Sans reprendre toute la genèse sociale et historique des discriminations à l’égard des étrangers rappelons que la décision de leur interdire certaines professions a souvent été prise lors de crises économiques : adoptées dans l’urgence et de manière provisoire, ces mesures se sont pour la plupart maintenues au fil du temps. Elles ont également pu être motivées par un certain clientélisme politique visant à protéger les nationaux d’une main-d’œuvre concurrente.
C’est la raison pour laquelle ce sont plutôt dans les secteurs privilégiés du marché du travail, c’est-à-dire les professions où les statuts sont le plus stables et les rémunérations les plus élevées, que ces interdictions pèsent le plus. Sans reprendre de façon exhaustive l’état des lieux déjà établi par d’autres [4], il nous paraît utile d’évaluer l’ampleur de ces interdictions ainsi que les conséquences sur la structure et la dynamique de l’emploi des étrangers.
L’interdiction, pour les étrangers, d’accéder aux emplois de la fonction publique participe de ces évidences rarement discutées. La justification avancée renvoie souvent à la logique de la souveraineté nationale : il serait normal que les autorités refusent de confier à un étranger des fonctions relevant de l’autorité étatique, telles que la police, l’armée, la justice, les impôts ou la douane. Pourtant, ces fonctions regroupent une faible part des effectifs (moins de 750000 personnes) et l’argument tombe pour la très grande majorité des emplois de la fonction publique qui ne relèvent d’aucune prérogative particulière.

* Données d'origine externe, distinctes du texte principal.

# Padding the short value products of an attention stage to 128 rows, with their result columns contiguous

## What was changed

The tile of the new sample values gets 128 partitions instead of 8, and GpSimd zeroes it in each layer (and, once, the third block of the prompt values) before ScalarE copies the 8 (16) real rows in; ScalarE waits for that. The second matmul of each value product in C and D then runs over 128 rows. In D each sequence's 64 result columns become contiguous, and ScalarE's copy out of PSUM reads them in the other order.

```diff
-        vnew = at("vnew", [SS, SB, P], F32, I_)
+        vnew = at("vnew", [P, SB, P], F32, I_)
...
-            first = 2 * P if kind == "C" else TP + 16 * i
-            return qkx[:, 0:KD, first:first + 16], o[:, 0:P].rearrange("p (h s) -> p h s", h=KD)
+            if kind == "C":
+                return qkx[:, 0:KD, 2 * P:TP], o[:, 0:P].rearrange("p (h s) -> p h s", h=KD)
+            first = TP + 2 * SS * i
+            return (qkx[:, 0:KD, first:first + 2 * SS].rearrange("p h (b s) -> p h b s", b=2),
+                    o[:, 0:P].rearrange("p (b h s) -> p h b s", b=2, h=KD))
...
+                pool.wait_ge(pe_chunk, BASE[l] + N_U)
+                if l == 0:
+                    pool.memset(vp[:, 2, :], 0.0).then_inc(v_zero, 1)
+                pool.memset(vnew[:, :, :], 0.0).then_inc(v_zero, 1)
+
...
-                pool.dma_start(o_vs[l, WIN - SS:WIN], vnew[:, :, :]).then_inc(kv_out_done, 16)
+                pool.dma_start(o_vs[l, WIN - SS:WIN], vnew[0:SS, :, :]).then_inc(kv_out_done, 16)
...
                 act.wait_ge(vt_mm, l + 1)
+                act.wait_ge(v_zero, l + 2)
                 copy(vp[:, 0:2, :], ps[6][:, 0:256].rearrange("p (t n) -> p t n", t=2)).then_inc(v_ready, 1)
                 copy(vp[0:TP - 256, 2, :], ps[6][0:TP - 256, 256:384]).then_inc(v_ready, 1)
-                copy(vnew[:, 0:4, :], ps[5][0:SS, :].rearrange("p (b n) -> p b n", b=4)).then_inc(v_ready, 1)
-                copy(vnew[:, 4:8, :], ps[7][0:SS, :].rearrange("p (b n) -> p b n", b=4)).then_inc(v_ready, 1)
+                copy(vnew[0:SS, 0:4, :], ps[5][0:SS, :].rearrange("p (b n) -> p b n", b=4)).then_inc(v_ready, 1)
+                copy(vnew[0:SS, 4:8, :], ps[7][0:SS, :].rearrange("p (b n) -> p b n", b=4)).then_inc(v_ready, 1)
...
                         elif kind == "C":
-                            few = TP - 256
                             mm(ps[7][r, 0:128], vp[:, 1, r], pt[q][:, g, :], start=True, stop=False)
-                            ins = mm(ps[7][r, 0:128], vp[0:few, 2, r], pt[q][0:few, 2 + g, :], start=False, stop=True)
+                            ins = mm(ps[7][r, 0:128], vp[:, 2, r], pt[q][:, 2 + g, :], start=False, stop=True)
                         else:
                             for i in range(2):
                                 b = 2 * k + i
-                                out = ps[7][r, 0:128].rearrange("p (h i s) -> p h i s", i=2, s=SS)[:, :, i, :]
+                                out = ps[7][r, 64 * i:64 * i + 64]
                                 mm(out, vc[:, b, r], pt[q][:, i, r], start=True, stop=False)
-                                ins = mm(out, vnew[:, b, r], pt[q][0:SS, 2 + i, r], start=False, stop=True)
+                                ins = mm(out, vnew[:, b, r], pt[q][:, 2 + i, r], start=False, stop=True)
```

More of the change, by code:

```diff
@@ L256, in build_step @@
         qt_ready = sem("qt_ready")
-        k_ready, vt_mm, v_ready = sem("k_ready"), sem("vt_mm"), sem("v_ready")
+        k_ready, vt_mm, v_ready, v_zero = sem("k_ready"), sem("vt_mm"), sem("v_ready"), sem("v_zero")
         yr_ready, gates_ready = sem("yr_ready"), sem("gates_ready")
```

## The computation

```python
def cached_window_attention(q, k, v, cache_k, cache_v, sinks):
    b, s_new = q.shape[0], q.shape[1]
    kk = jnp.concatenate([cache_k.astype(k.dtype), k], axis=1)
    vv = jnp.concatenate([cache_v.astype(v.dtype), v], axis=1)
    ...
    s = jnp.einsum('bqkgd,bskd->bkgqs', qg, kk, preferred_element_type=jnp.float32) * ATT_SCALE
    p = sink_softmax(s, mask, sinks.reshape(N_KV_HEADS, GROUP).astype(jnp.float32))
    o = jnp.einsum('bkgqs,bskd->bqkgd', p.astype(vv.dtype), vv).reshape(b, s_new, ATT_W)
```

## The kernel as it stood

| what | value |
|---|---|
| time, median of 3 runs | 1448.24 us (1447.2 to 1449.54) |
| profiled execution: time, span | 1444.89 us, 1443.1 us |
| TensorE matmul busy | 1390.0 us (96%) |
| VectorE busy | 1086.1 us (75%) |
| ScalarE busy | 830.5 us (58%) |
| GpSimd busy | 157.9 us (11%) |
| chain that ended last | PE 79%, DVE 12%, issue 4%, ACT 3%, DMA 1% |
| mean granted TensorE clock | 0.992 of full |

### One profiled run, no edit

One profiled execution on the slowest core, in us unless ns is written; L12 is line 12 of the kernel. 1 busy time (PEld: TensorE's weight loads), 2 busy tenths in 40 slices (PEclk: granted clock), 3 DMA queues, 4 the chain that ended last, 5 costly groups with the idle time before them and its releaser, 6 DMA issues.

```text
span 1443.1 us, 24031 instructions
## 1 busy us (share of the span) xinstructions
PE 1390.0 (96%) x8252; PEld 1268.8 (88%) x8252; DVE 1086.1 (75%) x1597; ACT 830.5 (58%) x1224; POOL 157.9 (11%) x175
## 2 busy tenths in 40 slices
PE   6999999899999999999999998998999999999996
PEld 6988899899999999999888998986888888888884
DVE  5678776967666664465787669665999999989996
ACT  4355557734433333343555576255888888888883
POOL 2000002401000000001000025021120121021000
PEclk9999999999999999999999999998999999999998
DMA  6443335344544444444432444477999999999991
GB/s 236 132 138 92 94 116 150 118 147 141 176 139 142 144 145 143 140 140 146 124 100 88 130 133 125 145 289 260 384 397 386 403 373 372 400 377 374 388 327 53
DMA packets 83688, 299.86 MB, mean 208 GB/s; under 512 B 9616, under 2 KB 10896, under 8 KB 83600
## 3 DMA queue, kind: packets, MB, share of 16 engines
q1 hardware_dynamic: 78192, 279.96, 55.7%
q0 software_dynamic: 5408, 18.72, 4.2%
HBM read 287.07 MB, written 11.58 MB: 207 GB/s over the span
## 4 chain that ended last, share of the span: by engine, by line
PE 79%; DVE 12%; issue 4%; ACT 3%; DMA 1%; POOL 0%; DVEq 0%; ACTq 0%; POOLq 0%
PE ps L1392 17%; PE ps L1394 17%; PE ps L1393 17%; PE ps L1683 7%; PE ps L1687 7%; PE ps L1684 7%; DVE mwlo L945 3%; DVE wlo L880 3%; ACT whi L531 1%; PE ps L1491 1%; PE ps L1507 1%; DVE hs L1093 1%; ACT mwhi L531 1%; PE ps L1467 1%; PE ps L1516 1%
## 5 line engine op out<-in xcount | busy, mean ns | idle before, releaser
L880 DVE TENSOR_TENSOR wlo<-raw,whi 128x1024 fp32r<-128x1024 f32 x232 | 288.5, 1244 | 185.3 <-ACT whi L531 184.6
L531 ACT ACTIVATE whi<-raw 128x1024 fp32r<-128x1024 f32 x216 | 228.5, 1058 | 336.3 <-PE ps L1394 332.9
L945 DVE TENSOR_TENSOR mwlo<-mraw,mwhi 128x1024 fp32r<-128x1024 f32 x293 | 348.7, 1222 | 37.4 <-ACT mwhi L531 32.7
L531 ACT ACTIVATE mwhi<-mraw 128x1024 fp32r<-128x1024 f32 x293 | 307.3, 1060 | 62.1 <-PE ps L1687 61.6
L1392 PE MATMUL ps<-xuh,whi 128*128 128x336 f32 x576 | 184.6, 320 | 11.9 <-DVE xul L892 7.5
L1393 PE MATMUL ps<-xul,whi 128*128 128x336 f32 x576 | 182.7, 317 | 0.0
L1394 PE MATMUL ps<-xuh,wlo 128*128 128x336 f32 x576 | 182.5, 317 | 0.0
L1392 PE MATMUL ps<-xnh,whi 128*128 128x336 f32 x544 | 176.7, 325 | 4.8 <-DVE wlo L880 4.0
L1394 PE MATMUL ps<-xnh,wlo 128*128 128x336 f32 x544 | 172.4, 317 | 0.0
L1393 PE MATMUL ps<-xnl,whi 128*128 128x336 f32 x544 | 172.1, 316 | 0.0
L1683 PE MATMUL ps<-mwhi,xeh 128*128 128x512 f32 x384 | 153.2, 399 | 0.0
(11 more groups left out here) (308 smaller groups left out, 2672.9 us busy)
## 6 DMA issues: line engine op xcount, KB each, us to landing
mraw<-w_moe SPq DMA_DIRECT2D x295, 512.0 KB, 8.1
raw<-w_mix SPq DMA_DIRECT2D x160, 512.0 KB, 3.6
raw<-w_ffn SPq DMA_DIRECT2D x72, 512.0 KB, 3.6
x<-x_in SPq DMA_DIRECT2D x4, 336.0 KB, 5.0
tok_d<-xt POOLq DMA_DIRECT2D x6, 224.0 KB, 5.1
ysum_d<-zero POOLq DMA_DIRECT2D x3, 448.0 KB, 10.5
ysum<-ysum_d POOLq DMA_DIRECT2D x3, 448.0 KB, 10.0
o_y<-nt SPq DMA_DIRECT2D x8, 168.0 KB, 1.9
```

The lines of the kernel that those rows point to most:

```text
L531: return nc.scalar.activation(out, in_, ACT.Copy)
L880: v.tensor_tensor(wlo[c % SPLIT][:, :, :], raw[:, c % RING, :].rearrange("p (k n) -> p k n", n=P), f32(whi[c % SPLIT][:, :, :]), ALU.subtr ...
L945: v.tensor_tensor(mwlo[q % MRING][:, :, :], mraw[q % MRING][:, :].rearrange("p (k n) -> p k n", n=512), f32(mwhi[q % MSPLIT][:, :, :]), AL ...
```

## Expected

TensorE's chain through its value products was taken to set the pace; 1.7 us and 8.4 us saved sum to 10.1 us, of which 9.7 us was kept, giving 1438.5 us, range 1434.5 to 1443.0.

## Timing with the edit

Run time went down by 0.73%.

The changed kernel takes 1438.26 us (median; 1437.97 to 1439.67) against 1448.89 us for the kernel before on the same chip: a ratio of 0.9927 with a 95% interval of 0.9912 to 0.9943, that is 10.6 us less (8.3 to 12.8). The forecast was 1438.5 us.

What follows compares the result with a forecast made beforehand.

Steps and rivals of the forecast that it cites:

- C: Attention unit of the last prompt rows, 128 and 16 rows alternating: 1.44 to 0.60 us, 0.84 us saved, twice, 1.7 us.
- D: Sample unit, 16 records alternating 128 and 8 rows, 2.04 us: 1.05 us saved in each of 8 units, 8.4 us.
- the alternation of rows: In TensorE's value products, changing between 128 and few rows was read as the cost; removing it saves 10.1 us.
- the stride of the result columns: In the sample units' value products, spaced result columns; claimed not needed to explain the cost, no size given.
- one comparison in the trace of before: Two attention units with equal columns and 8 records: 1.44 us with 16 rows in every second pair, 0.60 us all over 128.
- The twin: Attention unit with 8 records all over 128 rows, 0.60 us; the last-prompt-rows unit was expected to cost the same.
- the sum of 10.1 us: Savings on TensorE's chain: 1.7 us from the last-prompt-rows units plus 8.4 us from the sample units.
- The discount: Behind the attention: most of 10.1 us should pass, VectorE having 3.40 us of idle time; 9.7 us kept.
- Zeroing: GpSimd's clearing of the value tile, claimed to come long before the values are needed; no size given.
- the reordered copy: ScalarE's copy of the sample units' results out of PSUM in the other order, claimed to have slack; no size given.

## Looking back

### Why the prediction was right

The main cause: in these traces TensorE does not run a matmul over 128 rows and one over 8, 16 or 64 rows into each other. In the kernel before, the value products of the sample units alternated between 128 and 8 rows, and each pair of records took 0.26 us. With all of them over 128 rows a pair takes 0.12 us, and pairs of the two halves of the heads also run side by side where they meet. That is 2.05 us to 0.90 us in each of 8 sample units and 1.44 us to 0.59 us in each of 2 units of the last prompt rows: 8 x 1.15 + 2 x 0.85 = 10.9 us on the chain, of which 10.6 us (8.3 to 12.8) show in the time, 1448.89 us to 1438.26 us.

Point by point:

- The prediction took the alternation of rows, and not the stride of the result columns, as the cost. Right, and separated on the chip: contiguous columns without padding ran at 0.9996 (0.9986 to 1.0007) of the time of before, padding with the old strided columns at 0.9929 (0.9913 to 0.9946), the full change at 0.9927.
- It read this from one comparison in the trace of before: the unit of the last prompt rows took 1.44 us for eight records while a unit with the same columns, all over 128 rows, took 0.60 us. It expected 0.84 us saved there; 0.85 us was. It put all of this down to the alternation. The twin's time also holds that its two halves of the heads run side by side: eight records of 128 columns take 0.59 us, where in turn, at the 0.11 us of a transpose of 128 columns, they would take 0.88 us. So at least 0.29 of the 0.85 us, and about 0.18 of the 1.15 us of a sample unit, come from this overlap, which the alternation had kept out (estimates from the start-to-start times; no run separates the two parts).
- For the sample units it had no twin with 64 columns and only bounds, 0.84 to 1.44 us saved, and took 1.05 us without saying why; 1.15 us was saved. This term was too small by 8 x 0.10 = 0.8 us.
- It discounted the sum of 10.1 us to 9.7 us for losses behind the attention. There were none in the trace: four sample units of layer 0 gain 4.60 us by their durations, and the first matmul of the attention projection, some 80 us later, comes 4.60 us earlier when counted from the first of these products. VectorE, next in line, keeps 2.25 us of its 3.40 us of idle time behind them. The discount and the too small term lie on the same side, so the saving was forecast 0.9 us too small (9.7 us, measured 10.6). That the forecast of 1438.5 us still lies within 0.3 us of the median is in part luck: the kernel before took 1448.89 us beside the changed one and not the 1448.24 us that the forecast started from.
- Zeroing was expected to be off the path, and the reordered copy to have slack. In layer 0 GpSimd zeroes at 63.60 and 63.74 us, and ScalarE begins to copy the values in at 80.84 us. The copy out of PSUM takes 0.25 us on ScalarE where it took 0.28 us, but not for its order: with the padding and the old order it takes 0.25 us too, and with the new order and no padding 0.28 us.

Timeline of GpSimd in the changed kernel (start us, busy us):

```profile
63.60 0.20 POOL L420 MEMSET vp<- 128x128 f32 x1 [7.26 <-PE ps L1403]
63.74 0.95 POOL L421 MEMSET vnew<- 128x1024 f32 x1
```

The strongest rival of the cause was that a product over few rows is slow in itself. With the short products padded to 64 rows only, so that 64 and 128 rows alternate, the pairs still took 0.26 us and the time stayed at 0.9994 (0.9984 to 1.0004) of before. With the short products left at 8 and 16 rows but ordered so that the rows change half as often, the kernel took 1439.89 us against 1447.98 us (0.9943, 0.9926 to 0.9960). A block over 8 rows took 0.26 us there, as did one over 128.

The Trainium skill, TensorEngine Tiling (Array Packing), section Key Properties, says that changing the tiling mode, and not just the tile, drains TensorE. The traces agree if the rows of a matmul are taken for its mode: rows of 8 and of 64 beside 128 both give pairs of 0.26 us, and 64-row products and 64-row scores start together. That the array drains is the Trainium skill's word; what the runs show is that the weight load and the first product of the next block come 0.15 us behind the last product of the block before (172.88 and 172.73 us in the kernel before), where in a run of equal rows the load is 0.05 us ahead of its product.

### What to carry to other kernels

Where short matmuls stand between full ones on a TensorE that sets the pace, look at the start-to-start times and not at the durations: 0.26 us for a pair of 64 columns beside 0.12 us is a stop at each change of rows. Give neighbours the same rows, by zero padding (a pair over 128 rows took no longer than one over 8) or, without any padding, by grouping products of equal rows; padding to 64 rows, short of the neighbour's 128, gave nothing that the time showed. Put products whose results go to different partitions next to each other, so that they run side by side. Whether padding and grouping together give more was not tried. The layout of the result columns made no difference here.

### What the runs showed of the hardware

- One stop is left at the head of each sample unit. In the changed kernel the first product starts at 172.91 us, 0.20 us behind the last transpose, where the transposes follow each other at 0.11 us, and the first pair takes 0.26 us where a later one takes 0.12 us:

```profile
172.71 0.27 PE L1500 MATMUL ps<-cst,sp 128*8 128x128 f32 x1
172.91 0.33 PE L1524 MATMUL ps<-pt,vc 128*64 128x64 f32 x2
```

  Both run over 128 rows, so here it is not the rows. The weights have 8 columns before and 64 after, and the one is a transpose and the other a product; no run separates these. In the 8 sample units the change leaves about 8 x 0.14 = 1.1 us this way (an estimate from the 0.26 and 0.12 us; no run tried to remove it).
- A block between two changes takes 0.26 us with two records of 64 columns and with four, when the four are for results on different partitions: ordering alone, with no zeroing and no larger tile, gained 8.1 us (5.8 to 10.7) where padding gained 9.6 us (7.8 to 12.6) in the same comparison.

L’évolution de la législation européenne en la matière en est une parfaite illustration. Dès 1980, la Cour de justice des communautés européennes a estimé que le seul fait qu’un emploi relève de la fonction publique ne suffisait pas à en interdire l’accès aux ressortissants de la Communauté européenne, dès lors que cet emploi ne comportait pas une participation, directe ou indirecte, à l’exercice de la puissance publique. Le législateur français en a pris acte en modifiant le statut de la fonction publique par la loi du 26 juillet 1991. Des décrets ultérieurs ont ouvert à ces ressortissants l’accès aux différents corps de l’éducation nationale, de la fonction publique hospitalière, ainsi qu’à plusieurs cadres d’emplois de la fonction publique territoriale (professeur d’enseignement artistique, puéricultrice, éducateur de jeunes enfants, etc.). D’autres décrets pourraient suivre. Des entreprises publiques sous statut (Banque de France, SNCF, RATP), ont également pris des mesures similaires. Cette évolution remet en cause la tradition bien établie d’exclusion des étrangers de la fonction publique et, en définitive, son caractère « légitime » et « naturel » pour l’ensemble des étrangers.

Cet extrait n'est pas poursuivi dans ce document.